-- Task input follows --
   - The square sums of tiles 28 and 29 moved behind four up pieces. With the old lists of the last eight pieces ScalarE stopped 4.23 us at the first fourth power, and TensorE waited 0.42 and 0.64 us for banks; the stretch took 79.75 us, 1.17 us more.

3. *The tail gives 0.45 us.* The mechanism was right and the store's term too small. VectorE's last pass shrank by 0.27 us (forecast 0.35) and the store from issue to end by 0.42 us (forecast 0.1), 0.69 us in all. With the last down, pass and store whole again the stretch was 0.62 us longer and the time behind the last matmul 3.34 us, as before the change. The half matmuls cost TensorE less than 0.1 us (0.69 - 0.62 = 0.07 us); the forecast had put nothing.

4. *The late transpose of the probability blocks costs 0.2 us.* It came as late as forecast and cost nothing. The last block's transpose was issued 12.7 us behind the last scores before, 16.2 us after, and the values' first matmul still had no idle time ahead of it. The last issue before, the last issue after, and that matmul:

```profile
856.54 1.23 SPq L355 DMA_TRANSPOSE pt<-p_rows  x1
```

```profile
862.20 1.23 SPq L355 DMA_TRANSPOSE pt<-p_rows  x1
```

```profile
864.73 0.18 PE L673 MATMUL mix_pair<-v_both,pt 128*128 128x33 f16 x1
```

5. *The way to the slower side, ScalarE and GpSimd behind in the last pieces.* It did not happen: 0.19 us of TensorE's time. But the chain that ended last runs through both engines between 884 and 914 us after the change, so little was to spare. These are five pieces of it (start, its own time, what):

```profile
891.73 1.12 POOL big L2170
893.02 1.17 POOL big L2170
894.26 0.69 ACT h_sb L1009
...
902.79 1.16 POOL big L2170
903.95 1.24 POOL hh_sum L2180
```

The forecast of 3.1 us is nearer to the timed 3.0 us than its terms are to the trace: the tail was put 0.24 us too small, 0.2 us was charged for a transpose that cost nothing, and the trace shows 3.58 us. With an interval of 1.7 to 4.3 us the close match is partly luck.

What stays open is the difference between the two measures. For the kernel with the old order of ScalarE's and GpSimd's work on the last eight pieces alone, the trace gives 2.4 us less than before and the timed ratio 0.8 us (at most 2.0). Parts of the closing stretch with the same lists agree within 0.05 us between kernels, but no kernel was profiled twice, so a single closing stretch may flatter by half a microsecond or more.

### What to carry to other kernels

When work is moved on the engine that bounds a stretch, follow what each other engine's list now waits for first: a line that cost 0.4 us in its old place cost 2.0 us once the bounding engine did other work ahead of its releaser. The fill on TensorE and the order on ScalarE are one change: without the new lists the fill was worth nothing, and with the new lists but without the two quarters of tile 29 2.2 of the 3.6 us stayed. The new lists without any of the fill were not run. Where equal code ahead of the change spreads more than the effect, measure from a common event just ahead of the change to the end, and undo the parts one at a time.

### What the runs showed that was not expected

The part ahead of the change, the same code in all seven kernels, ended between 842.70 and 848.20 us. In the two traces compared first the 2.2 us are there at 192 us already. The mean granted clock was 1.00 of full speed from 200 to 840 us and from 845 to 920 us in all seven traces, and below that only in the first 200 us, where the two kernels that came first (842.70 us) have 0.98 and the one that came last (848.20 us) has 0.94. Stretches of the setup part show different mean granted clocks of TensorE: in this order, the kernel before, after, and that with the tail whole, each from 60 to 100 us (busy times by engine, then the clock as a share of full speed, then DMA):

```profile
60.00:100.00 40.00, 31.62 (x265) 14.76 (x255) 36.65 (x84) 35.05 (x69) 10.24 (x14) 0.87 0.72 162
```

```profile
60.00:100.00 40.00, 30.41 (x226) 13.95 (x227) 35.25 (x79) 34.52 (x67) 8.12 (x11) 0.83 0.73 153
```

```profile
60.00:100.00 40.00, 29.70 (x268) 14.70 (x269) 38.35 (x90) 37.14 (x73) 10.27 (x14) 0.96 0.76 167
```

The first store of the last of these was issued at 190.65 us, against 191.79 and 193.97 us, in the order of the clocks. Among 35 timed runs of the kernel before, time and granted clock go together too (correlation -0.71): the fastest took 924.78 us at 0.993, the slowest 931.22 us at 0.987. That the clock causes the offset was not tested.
-- Task input concluded --
### What needs to be done
Could you give every entry again, exactly as written?

### Reply to the exercise
   - The square sums of tiles 28 and 29 moved behind four up pieces. With the old lists of the last eight pieces ScalarE stopped 4.23 us at the first fourth power, and TensorE waited 0.42 and 0.64 us for banks; the stretch took 79.75 us, 1.17 us more.

3. *The tail gives 0.45 us.* The mechanism was right and the store's term too small. VectorE's last pass shrank by 0.27 us (forecast 0.35) and the store from issue to end by 0.42 us (forecast 0.1), 0.69 us in all. With the last down, pass and store whole again the stretch was 0.62 us longer and the time behind the last matmul 3.34 us, as before the change. The half matmuls cost TensorE less than 0.1 us (0.69 - 0.62 = 0.07 us); the forecast had put nothing.

4. *The late transpose of the probability blocks costs 0.2 us.* It came as late as forecast and cost nothing. The last block's transpose was issued 12.7 us behind the last scores before, 16.2 us after, and the values' first matmul still had no idle time ahead of it. The last issue before, the last issue after, and that matmul:

```profile
856.54 1.23 SPq L355 DMA_TRANSPOSE pt<-p_rows  x1
```

```profile
862.20 1.23 SPq L355 DMA_TRANSPOSE pt<-p_rows  x1
```

```profile
864.73 0.18 PE L673 MATMUL mix_pair<-v_both,pt 128*128 128x33 f16 x1
```

5. *The way to the slower side, ScalarE and GpSimd behind in the last pieces.* It did not happen: 0.19 us of TensorE's time. But the chain that ended last runs through both engines between 884 and 914 us after the change, so little was to spare. These are five pieces of it (start, its own time, what):

```profile
891.73 1.12 POOL big L2170
893.02 1.17 POOL big L2170
894.26 0.69 ACT h_sb L1009
...
902.79 1.16 POOL big L2170
903.95 1.24 POOL hh_sum L2180
```

The forecast of 3.1 us is nearer to the timed 3.0 us than its terms are to the trace: the tail was put 0.24 us too small, 0.2 us was charged for a transpose that cost nothing, and the trace shows 3.58 us. With an interval of 1.7 to 4.3 us the close match is partly luck.

What stays open is the difference between the two measures. For the kernel with the old order of ScalarE's and GpSimd's work on the last eight pieces alone, the trace gives 2.4 us less than before and the timed ratio 0.8 us (at most 2.0). Parts of the closing stretch with the same lists agree within 0.05 us between kernels, but no kernel was profiled twice, so a single closing stretch may flatter by half a microsecond or more.

### What to carry to other kernels

When work is moved on the engine that bounds a stretch, follow what each other engine's list now waits for first: a line that cost 0.4 us in its old place cost 2.0 us once the bounding engine did other work ahead of its releaser. The fill on TensorE and the order on ScalarE are one change: without the new lists the fill was worth nothing, and with the new lists but without the two quarters of tile 29 2.2 of the 3.6 us stayed. The new lists without any of the fill were not run. Where equal code ahead of the change spreads more than the effect, measure from a common event just ahead of the change to the end, and undo the parts one at a time.

### What the runs showed that was not expected

The part ahead of the change, the same code in all seven kernels, ended between 842.70 and 848.20 us. In the two traces compared first the 2.2 us are there at 192 us already. The mean granted clock was 1.00 of full speed from 200 to 840 us and from 845 to 920 us in all seven traces, and below that only in the first 200 us, where the two kernels that came first (842.70 us) have 0.98 and the one that came last (848.20 us) has 0.94. Stretches of the setup part show different mean granted clocks of TensorE: in this order, the kernel before, after, and that with the tail whole, each from 60 to 100 us (busy times by engine, then the clock as a share of full speed, then DMA):

```profile
60.00:100.00 40.00, 31.62 (x265) 14.76 (x255) 36.65 (x84) 35.05 (x69) 10.24 (x14) 0.87 0.72 162
```

```profile
60.00:100.00 40.00, 30.41 (x226) 13.95 (x227) 35.25 (x79) 34.52 (x67) 8.12 (x11) 0.83 0.73 153
```

```profile
60.00:100.00 40.00, 29.70 (x268) 14.70 (x269) 38.35 (x90) 37.14 (x73) 10.27 (x14) 0.96 0.76 167
```

The first store of the last of these was issued at 190.65 us, against 191.79 and 193.97 us, in the order of the clocks. Among 35 timed runs of the kernel before, time and granted clock go together too (correlation -0.71): the fastest took 924.78 us at 0.993, the slowest 931.22 us at 0.987. That the clock causes the offset was not tested.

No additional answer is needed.